ユジャ・ワンの音は思っていたよりもダイナミックで技術も素晴らしく、悪い演奏では全くなかったのだけれど、今日はピアノではなくオケの演奏が理由で音楽に浸りきることができず・・・ ピアノ協奏曲のオケって本当に重要ですね・・・。
ミュンヘンフィルの洗練されすぎていない暗めの音色はとても私の好みで(金管いい音!)、技術も完璧といってよかったのだけれど、演奏の強弱等の変化や歌わせ方がどうも私の感覚とイマヒトツ合わなくて・・・、結局最後まで音楽に入りきることができないまま演奏が終わってしまったのでありました。この曲って普通に聴いていれば興奮できる曲のように思っていたのだけれどなあ・・・。もしや私はゲルギエフと相性がよくないのかしら・・・とよぎる不安
ところでゲルギエフは今日はずっと指揮棒なしで、踊るように両手をひらひら オケはあの指揮でよくあんな乱れない演奏ができるものだ。同じ指揮棒なしでもブロムシュテットとはやり方が全く違って。指揮の世界は奥が深い。。

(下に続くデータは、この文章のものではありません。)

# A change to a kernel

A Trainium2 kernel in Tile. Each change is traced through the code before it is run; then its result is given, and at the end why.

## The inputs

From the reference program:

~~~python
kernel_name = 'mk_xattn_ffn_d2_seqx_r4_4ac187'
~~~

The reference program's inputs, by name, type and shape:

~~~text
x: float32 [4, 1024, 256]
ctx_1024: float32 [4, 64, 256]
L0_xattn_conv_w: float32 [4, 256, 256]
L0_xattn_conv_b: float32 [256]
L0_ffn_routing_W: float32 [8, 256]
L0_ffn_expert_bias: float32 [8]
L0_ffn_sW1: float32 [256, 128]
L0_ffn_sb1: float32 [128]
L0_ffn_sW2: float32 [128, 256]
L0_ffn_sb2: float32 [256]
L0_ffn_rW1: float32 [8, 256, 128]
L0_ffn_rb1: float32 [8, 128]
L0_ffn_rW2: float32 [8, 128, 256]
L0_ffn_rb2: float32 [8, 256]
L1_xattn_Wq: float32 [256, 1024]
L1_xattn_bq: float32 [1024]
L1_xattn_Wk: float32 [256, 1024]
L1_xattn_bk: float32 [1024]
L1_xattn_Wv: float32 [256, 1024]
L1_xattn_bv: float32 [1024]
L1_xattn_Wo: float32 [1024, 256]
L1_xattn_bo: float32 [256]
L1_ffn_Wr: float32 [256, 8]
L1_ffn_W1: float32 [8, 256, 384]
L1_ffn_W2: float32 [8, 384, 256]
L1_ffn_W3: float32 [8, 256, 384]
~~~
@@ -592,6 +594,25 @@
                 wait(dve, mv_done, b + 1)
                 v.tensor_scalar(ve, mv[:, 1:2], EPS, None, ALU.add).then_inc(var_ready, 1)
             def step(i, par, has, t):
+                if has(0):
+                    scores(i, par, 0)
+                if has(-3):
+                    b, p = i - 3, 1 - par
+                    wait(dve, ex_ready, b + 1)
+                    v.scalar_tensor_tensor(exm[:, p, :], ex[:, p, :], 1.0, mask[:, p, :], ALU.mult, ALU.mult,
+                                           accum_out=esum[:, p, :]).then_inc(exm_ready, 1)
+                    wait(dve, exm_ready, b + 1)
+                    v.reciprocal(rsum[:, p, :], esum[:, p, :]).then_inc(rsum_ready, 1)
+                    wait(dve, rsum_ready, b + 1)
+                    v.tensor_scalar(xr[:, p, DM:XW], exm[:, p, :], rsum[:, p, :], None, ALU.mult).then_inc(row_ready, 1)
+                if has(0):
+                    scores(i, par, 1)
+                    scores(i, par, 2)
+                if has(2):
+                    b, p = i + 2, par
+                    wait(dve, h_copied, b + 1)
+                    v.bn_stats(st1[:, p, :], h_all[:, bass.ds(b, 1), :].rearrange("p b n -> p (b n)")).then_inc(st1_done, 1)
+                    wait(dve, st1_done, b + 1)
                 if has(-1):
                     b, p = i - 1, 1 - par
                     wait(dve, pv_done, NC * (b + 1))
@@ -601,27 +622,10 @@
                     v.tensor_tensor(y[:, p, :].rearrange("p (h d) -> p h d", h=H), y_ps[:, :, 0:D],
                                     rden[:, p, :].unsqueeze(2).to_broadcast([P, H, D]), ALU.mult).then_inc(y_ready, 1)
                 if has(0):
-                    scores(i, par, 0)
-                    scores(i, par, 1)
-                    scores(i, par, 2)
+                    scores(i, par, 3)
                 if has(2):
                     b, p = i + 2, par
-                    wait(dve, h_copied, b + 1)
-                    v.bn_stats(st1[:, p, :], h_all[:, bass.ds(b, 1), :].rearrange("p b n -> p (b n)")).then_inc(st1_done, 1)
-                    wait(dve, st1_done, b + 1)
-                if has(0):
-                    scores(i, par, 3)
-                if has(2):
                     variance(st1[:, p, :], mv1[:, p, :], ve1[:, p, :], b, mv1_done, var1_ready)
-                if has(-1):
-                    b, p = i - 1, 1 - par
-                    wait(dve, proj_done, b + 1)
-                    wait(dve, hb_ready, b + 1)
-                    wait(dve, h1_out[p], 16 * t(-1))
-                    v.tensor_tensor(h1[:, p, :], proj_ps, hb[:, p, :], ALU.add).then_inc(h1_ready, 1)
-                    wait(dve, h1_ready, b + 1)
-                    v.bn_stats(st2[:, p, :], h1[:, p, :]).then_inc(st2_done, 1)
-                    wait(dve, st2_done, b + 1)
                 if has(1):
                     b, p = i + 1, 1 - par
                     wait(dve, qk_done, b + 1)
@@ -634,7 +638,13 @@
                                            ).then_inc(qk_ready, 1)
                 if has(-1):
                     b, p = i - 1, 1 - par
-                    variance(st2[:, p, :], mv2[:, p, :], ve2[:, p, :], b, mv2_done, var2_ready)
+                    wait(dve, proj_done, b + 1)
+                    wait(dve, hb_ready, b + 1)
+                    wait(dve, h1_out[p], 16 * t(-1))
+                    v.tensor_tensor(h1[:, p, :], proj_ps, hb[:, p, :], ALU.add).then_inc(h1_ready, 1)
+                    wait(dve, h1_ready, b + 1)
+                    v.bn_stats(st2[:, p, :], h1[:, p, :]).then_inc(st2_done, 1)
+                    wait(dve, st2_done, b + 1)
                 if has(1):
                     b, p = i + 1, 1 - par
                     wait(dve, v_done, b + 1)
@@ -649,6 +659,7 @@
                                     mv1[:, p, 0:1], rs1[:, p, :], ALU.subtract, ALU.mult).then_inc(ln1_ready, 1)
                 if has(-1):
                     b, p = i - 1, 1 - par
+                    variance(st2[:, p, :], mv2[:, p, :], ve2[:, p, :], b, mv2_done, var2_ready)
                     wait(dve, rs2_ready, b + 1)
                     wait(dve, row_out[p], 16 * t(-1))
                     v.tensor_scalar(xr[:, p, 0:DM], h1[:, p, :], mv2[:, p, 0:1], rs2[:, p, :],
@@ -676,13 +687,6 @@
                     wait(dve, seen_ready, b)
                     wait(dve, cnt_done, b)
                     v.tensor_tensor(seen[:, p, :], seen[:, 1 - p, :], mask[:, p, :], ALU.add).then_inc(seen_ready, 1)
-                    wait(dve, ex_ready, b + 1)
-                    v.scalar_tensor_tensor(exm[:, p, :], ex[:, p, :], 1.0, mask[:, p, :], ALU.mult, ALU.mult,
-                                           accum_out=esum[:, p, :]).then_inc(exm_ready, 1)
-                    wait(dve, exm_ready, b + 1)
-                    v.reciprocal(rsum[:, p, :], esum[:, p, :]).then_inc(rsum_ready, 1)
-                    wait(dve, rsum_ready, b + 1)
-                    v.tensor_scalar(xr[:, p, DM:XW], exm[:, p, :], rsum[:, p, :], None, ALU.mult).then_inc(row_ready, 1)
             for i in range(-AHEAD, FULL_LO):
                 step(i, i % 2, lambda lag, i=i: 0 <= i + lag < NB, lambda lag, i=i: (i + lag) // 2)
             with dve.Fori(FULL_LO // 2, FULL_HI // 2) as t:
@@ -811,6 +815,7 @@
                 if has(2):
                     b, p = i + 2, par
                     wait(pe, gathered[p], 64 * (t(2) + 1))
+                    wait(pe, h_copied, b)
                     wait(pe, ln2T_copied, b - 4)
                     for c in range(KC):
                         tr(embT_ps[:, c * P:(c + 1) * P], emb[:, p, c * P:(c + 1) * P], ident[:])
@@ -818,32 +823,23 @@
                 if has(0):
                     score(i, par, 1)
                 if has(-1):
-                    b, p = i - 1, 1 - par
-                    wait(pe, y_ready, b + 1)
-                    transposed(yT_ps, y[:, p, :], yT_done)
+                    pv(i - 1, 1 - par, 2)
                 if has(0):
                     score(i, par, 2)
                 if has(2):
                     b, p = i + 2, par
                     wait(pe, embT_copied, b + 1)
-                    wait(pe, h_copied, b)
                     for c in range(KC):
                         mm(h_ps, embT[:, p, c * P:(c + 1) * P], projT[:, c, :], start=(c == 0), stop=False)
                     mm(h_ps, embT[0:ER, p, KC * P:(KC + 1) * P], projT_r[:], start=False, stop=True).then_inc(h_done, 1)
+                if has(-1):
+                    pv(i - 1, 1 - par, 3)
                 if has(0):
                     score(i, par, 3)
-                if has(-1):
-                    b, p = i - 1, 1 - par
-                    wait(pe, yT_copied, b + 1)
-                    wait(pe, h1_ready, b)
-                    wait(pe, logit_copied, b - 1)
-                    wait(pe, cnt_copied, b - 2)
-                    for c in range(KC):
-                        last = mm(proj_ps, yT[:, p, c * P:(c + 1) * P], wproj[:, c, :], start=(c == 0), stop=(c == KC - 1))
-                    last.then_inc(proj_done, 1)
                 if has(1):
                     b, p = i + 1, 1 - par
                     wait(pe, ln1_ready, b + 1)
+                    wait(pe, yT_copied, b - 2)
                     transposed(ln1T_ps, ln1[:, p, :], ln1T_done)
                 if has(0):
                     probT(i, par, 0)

【プロコフィエフ:トッカータ ニ短調 Op.11(ピアノ・アンコール)】
プロコフィエフのピアノ独奏曲を聴くのは、たぶん初めて。現代的なカッコイイ演奏で、ユジャ・ワンの個性に合っているように感じられました。

【モーツァルト(ヴォロドス、サイ、ユジャ・ワン編):トルコ行進曲(ピアノ・アンコール)】
弾き始めたときに客席から笑いが漏れたけれど(簡単な曲を演奏すると思ったのかな)、私は「これはもしや”ヴォロドス編”が聴けるのか」とワクワク。といってもユジャ・ワンがこの曲をレパートリーにしていることを知っていたわけではなく、今年6月にペライアの代役としてヴォロドスを聴くことになった際に「てかヴォロドスって誰?」と調べたらこの編曲のことが一番に出てきたので、一度聴いてみたいと思っていた曲だったんです(彼のリサイタルでは弾かれなかったので)。
もっとも今日演奏されたのはヴォロドスとファジル・サイとユジャ・ワンの3人の編曲を組み合わせたものだそうで、クールなのにドラマティックでエンターテインメント性抜群の、非常に楽しめた演奏でした 

(休憩20分)

【ブルックナー:交響曲第9番 ニ短調(ノーヴァク版)】
この曲を聴くのは、10月のブロムシュテット×N響に続いて2回目。
どちらの方が感動したかと言われると、私ははっきりとブロムさん&N響の方でした。今日の演奏を聴いて、あの演奏の良さを改めて感じることができた。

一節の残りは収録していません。